Вечером он сказал об этом сраме жене. «Понимаешь, что противно: говорят об этом по радио, как о погоде». Жена пожала плечами, тоже как бы не осуждая, а воспринимая как прогноз: жарко, мол, или заморозки.
— Нет, представь. Женятся мужик и мужик.
— А женщина и женщина? — засмеялась жена. — Это называется секс-меньшинства. Они борются за свои права. У них другая природа.
— Откуда ты знаешь? — удивился он.
— Я хожу на работу и общаюсь с людьми, — зло ответила она.
Он, как ни странно, понял только зло. С тех пор, как они стали жить на свои деньги, стало заметно, какие они никакие. Дочь приходила на помощь, но случались там три или пять жалких дней, когда они начинали считать мелочь.

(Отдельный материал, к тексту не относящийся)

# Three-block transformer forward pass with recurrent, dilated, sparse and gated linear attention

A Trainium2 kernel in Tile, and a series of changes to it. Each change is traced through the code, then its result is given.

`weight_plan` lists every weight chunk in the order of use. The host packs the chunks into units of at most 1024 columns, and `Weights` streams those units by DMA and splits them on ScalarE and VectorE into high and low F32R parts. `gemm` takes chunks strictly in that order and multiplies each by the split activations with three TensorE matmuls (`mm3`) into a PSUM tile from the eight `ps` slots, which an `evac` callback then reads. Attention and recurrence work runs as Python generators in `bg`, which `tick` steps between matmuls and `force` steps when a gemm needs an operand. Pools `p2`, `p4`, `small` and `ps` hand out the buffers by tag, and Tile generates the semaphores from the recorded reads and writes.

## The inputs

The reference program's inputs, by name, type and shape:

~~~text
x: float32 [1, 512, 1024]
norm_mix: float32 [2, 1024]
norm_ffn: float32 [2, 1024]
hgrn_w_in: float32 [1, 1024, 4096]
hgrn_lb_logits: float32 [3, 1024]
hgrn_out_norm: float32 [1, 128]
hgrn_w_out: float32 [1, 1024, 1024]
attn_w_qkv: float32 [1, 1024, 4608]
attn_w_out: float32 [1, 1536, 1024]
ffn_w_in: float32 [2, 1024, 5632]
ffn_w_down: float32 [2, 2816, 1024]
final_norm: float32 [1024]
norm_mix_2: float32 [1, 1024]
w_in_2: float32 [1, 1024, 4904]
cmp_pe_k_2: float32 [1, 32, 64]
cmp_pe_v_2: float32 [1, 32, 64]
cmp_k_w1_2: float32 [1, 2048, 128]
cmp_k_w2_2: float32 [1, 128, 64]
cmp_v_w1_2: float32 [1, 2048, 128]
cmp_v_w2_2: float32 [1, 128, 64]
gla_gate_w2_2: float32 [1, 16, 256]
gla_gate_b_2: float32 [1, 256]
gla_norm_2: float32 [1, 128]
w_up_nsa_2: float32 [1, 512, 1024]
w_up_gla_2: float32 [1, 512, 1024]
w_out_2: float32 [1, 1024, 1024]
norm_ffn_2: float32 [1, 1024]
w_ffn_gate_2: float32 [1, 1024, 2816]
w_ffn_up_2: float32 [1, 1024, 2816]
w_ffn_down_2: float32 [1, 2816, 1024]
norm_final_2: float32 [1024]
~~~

Он даже завел граненый стаканчик, куда стал складывать совсем уж никчемушные пятаки и копейки. Уже стакан набрался, а все равно еще не деньги.
И тут его ударило сразу по голове и под дых. Больно так, но на мгновенье. Он скрипнул всеми костями и спросил хрипло:
— А что за девчонка крутится у нашей Варвары?
— С ее работы. Своих детей не случилось, вот и возится с чужой.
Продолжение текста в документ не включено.